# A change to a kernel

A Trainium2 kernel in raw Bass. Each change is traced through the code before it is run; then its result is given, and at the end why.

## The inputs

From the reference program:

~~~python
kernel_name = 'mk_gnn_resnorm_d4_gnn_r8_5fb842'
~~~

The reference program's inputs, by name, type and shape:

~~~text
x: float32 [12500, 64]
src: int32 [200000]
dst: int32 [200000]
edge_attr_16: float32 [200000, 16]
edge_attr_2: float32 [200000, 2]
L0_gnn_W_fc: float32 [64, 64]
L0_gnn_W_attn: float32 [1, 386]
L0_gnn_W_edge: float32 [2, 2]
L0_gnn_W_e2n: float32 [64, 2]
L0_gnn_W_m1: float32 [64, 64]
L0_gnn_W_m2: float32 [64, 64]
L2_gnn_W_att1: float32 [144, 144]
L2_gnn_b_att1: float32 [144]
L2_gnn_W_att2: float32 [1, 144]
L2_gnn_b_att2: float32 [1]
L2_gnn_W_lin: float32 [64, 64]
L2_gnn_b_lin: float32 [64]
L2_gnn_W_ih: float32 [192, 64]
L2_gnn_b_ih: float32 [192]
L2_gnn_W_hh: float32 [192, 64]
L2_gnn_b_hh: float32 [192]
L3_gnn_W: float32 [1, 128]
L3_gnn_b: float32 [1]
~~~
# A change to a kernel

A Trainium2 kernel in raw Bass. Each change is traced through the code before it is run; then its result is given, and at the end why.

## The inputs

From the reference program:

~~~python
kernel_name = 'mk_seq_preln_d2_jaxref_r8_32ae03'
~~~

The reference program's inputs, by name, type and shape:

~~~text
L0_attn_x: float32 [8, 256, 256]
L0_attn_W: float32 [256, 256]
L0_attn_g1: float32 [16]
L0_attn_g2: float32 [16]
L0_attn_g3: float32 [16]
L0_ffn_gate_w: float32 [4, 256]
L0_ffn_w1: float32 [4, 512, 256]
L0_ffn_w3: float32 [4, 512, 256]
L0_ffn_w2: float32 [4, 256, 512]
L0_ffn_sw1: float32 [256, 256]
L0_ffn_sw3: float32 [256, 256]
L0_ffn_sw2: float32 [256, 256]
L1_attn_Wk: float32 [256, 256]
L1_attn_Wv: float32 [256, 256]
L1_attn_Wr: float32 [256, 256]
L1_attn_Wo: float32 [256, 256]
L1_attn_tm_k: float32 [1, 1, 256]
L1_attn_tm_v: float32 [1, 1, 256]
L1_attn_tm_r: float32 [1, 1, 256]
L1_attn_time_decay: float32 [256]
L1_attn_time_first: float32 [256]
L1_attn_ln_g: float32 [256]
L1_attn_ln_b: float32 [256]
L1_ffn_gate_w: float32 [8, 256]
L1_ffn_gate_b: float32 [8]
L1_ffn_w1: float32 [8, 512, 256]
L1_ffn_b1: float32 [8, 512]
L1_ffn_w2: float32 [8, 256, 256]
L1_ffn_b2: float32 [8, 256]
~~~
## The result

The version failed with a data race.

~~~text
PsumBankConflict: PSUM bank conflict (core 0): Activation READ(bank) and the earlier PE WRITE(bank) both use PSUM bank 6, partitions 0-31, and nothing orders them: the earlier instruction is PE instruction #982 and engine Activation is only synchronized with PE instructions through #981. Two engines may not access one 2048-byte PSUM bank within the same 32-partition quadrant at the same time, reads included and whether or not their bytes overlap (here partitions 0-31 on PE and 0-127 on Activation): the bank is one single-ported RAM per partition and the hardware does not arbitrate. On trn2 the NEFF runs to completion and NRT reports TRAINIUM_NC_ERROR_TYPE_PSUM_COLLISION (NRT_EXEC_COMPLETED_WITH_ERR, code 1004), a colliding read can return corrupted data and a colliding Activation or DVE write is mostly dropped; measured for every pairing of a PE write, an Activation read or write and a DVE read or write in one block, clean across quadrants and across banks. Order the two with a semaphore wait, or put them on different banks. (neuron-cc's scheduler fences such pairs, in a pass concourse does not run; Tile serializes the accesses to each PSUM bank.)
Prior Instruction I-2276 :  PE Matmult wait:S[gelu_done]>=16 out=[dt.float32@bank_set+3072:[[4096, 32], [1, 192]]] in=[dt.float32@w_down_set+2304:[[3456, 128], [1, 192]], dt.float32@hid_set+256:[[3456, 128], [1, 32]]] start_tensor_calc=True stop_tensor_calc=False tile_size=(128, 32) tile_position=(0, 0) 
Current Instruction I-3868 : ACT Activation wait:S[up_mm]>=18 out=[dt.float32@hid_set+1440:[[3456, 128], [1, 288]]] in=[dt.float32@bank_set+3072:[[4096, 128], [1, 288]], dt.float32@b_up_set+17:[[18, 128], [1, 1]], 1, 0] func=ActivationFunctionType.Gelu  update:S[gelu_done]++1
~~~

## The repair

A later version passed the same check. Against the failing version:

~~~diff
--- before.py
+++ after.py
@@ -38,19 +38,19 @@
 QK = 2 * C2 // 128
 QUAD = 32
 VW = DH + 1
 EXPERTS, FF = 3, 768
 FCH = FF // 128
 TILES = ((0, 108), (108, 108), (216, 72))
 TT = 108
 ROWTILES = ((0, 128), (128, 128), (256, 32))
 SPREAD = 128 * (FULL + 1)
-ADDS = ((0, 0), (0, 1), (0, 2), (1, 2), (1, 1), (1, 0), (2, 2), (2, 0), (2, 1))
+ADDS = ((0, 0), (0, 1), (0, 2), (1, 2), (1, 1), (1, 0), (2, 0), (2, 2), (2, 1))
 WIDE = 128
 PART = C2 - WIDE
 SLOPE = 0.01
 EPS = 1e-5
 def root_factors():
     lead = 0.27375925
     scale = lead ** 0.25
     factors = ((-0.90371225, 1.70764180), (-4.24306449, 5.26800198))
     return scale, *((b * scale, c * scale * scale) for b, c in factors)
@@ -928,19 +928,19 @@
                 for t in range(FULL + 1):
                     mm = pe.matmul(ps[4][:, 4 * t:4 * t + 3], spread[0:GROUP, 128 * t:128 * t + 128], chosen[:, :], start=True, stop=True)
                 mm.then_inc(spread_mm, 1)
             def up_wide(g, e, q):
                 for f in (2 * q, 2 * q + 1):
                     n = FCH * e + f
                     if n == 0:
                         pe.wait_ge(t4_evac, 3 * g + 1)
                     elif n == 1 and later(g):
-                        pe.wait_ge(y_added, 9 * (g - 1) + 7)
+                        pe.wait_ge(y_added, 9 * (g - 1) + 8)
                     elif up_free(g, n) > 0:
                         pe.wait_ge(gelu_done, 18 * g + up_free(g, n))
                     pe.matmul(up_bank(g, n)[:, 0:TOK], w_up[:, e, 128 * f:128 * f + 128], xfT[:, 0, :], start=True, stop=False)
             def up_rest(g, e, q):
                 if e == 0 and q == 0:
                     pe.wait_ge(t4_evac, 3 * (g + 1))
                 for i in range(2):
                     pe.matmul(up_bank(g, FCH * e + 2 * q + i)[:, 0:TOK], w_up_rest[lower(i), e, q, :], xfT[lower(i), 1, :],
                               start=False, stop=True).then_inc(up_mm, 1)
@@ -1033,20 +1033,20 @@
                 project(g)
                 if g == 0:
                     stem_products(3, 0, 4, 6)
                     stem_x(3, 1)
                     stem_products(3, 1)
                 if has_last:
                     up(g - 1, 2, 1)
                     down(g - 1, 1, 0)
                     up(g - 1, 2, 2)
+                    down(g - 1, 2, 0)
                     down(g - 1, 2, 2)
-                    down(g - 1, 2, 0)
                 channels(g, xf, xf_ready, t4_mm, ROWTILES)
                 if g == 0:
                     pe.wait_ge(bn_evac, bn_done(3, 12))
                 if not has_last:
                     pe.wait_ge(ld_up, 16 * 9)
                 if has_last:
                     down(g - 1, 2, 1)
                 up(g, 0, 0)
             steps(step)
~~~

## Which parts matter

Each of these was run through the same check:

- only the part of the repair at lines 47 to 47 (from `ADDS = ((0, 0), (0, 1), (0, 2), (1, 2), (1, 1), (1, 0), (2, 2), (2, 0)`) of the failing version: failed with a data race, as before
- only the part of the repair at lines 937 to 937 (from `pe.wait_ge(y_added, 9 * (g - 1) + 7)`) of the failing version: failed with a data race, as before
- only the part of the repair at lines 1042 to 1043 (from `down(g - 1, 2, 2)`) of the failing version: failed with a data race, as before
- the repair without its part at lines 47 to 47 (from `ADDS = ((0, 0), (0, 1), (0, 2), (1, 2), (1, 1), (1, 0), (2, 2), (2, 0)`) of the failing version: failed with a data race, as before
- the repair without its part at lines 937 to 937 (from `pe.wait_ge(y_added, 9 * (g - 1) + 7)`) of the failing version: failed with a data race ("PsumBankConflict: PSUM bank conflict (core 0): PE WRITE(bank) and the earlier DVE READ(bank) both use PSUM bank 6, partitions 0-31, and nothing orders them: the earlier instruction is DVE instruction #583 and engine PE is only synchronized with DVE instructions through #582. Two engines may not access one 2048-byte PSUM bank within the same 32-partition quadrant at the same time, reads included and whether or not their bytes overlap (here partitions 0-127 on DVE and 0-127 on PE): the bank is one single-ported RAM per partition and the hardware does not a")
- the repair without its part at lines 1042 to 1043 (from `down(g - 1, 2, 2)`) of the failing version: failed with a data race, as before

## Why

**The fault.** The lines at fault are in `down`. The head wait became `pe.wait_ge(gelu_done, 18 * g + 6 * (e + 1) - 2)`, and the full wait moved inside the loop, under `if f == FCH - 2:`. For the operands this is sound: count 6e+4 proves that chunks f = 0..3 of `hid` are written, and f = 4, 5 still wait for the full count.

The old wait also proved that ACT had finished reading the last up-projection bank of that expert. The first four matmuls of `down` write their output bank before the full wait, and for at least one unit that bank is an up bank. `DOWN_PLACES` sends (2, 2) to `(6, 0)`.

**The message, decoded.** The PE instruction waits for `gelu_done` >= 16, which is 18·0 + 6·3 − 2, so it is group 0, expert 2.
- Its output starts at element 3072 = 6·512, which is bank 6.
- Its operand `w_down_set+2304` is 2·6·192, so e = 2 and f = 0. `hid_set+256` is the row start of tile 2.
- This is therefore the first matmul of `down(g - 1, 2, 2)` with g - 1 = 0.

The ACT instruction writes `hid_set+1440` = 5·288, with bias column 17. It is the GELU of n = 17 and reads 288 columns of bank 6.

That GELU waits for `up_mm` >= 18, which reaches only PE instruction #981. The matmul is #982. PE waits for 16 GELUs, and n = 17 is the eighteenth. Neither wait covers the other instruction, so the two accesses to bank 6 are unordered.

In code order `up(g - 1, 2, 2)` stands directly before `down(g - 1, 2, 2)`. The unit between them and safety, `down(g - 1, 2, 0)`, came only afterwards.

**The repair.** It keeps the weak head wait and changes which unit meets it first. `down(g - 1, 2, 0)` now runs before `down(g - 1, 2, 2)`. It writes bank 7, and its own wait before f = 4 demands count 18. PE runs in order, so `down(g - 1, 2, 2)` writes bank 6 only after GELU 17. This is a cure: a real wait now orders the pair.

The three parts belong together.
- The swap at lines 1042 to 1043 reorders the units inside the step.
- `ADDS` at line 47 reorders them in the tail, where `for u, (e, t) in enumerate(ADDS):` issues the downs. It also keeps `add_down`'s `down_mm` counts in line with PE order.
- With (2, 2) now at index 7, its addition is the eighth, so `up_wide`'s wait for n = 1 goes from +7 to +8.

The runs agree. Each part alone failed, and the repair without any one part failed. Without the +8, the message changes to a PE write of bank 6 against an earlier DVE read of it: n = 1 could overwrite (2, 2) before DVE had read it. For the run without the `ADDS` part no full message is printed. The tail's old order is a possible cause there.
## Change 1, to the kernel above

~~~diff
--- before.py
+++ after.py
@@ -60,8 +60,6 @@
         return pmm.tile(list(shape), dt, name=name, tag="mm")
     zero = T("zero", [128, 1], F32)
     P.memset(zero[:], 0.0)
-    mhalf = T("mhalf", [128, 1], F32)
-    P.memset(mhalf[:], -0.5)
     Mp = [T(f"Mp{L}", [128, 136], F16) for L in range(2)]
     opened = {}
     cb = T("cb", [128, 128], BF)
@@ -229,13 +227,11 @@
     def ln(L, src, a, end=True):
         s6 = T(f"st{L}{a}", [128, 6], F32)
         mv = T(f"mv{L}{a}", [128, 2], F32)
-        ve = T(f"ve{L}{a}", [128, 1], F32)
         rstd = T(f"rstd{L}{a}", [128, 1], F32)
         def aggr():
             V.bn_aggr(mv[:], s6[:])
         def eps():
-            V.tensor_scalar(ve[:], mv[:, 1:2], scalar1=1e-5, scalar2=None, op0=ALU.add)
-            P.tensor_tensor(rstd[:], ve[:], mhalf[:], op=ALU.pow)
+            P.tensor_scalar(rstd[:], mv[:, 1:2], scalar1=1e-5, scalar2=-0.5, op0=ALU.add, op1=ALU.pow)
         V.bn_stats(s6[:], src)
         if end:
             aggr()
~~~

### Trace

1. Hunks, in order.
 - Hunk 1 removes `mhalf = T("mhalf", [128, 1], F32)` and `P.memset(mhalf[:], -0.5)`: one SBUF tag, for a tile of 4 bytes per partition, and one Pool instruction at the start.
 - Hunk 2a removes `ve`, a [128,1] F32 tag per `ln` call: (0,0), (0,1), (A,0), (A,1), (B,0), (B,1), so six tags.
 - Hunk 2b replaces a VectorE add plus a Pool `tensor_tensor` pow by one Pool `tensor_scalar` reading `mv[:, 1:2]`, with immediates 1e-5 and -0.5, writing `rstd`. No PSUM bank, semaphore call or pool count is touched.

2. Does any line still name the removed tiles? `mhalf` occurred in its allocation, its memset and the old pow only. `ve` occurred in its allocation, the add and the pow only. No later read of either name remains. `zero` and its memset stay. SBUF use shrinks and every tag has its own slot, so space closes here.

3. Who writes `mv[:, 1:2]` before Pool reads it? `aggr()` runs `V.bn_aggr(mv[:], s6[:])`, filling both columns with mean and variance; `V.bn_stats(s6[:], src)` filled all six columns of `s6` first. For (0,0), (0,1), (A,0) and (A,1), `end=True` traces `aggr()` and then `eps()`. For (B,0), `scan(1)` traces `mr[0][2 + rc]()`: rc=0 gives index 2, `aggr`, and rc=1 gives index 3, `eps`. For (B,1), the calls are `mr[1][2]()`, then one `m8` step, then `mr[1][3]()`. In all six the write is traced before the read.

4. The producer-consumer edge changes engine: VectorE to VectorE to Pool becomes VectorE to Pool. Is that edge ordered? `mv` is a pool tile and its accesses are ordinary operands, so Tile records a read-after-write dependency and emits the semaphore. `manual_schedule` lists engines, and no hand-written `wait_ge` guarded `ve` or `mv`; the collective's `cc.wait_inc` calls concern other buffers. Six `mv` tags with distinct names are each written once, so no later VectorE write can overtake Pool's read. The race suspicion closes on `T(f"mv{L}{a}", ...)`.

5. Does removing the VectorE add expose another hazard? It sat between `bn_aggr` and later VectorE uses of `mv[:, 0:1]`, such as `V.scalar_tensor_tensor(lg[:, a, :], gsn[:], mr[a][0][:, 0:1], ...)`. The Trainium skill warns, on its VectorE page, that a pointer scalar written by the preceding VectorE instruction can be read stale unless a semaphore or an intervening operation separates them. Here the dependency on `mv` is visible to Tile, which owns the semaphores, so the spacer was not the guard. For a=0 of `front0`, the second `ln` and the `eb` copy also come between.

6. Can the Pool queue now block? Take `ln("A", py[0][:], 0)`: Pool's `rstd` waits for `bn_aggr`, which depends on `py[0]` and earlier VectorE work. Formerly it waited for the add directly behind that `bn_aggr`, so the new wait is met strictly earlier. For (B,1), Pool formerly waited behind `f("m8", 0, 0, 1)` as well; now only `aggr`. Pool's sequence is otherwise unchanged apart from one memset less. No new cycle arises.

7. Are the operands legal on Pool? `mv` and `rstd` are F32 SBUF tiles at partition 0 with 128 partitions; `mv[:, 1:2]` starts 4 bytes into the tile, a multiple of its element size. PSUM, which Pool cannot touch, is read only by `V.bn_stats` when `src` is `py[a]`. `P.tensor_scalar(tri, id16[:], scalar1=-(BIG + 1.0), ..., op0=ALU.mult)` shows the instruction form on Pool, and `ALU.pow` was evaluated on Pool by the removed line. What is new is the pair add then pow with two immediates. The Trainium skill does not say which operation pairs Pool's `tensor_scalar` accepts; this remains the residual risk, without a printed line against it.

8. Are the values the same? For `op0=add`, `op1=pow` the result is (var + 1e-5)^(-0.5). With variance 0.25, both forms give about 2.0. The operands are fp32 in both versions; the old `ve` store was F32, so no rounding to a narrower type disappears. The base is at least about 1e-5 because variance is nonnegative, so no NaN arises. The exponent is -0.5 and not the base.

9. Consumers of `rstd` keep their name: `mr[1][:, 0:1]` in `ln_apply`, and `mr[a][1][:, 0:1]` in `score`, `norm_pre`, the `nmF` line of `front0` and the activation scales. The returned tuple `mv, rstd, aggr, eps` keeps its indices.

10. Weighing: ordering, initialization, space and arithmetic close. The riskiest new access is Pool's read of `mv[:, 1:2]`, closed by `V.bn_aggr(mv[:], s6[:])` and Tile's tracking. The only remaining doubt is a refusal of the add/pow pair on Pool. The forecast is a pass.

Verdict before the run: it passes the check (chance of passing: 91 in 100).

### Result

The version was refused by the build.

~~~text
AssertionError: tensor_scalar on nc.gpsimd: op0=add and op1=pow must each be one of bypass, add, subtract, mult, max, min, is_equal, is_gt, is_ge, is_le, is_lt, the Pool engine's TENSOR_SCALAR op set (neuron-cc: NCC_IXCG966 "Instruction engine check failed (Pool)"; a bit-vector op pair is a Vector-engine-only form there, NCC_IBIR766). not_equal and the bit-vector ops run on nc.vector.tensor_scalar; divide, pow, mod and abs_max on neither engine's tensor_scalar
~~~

**YOUR ASSIGNMENT**
Starting at the line that has "stem_products(3, 0, 4, 6)" in the records above, restate word for word every line until the one that has "- the repair without its part at lines 47", and include that one as well.

**YOUR RESPONSE**
                     stem_products(3, 0, 4, 6)
                     stem_x(3, 1)
                     stem_products(3, 1)
                 if has_last:
                     up(g - 1, 2, 1)
                     down(g - 1, 1, 0)
                     up(g - 1, 2, 2)
+                    down(g - 1, 2, 0)
                     down(g - 1, 2, 2)
-                    down(g - 1, 2, 0)
                 channels(g, xf, xf_ready, t4_mm, ROWTILES)
                 if g == 0:
                     pe.wait_ge(bn_evac, bn_done(3, 12))
                 if not has_last:
                     pe.wait_ge(ld_up, 16 * 9)
                 if has_last:
                     down(g - 1, 2, 1)
                 up(g, 0, 0)
             steps(step)
~~~

## Which parts matter

Each of these was run through the same check:

- only the part of the repair at lines 47 to 47 (from `ADDS = ((0, 0), (0, 1), (0, 2), (1, 2), (1, 1), (1, 0), (2, 2), (2, 0)`) of the failing version: failed with a data race, as before
- only the part of the repair at lines 937 to 937 (from `pe.wait_ge(y_added, 9 * (g - 1) + 7)`) of the failing version: failed with a data race, as before
- only the part of the repair at lines 1042 to 1043 (from `down(g - 1, 2, 2)`) of the failing version: failed with a data race, as before
- the repair without its part at lines 47 to 47 (from `ADDS = ((0, 0), (0, 1), (0, 2), (1, 2), (1, 1), (1, 0), (2, 2), (2, 0)`) of the failing version: failed with a data race, as before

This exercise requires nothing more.